Claud Jeffery

Medals awarded

  • Queen’s South Africa Medal 1899-1902
    Clasp: South Africa 1901
    Clasp: Cape Colony
    Clasp: Orange Free State
    Clasp: Johannesberg
    Clasp: Diamond Hill
    Clasp: Belfast
  • 1914-15 Star
  • British War Medal
  • Victory Medal



Medals are shown left to right, as per the bullet point list above.

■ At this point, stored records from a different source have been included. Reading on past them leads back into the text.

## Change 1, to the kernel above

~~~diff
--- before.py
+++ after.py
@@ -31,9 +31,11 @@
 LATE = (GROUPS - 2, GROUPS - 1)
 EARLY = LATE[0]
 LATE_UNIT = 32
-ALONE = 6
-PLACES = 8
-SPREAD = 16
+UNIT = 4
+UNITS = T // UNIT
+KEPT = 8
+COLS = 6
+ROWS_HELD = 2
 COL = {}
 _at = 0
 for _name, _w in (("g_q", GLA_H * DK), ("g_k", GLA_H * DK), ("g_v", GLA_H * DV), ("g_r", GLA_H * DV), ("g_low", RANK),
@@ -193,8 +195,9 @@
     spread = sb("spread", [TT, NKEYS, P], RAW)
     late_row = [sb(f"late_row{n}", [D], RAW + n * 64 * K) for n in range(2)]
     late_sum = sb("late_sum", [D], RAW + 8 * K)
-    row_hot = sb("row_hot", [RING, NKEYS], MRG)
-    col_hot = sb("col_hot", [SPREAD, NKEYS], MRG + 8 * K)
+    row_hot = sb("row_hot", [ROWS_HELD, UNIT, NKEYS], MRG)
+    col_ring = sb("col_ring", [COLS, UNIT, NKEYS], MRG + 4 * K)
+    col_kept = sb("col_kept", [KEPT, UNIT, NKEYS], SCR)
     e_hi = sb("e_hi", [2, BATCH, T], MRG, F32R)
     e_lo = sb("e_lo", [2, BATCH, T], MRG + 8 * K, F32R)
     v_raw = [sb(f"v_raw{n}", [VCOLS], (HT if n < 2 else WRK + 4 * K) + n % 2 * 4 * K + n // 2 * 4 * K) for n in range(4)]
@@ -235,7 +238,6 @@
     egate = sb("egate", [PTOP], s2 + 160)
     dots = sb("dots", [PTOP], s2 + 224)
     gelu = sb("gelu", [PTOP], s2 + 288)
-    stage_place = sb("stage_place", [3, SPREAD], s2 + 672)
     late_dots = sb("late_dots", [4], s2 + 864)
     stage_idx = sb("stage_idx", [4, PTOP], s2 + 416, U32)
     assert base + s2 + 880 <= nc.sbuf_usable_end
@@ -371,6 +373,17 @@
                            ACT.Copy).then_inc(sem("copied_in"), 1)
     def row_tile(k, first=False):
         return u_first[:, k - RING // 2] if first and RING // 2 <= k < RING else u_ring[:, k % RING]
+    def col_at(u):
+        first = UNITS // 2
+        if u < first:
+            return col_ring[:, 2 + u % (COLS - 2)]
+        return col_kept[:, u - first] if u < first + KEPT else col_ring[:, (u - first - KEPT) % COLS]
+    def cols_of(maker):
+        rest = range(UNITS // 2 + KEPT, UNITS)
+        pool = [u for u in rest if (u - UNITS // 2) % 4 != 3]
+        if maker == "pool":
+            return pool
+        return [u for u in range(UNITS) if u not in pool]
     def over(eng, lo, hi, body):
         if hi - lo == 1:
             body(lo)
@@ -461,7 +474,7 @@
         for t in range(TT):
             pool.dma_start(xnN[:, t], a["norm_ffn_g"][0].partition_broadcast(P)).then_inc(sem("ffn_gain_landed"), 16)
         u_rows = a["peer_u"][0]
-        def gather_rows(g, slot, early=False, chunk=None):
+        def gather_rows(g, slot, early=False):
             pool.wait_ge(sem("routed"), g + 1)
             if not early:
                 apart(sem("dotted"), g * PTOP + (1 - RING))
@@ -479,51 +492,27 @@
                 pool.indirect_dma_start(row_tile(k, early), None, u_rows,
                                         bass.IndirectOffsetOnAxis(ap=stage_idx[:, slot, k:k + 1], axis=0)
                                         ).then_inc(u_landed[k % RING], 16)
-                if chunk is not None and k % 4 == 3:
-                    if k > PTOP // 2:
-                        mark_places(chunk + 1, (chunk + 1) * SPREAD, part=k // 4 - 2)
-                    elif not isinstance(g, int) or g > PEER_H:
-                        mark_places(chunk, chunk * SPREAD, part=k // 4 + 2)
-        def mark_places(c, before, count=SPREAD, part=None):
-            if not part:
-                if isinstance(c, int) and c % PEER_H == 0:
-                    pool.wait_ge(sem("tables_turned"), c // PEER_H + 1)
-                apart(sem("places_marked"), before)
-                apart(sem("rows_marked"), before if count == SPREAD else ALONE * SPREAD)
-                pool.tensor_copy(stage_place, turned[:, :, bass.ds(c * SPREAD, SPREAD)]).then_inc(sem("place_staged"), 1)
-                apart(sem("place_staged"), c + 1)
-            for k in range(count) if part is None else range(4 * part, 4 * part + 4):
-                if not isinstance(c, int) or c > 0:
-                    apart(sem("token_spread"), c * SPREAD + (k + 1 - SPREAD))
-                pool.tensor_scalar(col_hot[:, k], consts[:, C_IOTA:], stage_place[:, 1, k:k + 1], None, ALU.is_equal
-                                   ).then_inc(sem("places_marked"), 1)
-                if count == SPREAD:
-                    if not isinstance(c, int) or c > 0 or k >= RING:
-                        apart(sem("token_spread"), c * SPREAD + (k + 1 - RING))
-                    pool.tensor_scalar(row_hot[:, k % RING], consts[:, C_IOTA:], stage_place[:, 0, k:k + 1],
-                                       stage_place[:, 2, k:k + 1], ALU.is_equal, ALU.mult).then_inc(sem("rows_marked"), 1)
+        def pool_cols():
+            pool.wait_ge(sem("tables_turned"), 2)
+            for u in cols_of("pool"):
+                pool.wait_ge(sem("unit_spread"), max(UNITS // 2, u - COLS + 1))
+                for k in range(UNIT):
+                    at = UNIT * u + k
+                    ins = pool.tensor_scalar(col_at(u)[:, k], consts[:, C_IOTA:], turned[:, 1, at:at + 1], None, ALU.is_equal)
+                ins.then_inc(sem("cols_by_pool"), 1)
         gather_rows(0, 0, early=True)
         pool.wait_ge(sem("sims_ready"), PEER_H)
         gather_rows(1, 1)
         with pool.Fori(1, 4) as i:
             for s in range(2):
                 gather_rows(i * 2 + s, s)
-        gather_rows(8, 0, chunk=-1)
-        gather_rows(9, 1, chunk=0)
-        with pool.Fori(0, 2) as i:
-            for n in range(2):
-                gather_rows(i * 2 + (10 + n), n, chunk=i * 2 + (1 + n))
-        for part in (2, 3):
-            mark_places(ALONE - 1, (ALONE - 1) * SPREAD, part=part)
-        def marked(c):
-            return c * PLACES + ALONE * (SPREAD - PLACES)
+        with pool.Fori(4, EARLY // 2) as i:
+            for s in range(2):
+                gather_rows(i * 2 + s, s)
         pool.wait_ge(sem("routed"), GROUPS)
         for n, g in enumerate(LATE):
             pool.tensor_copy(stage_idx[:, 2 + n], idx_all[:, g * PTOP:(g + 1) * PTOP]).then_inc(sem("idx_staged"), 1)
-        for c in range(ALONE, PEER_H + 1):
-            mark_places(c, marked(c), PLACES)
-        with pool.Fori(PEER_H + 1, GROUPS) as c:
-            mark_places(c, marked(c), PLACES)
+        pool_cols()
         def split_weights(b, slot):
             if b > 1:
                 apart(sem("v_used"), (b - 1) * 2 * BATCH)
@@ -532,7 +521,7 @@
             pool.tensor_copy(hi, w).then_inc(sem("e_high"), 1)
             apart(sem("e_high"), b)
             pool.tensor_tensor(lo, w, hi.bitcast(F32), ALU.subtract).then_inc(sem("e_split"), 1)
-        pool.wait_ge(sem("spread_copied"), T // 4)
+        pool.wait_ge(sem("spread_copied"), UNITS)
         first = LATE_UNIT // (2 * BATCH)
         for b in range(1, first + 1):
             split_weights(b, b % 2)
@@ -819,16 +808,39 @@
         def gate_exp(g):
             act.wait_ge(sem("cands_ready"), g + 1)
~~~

Claud Giffard Jeffery was born at Manningham, Bradford, on the 13th April 1880. He joined the Service Company of the Volunteer Battalion, Yorkshire Regiment in Masham as a Private in 1899. He went with the battalion to South Africa in February 1900 and served in the Boer War, joining the 1st Battalion at Bloemfontein in the advance to Pretoria. He joined operations in the Orange Free State in May 1900 and was involved in action at Brandfort, Vet and Zand Rivers, Kroonstadt and Johannesburg. He also saw action at Diamond Hill, in the Transvaal East of Pretoria in July to October 1900 as well as action in Belfast and in Cape Colony.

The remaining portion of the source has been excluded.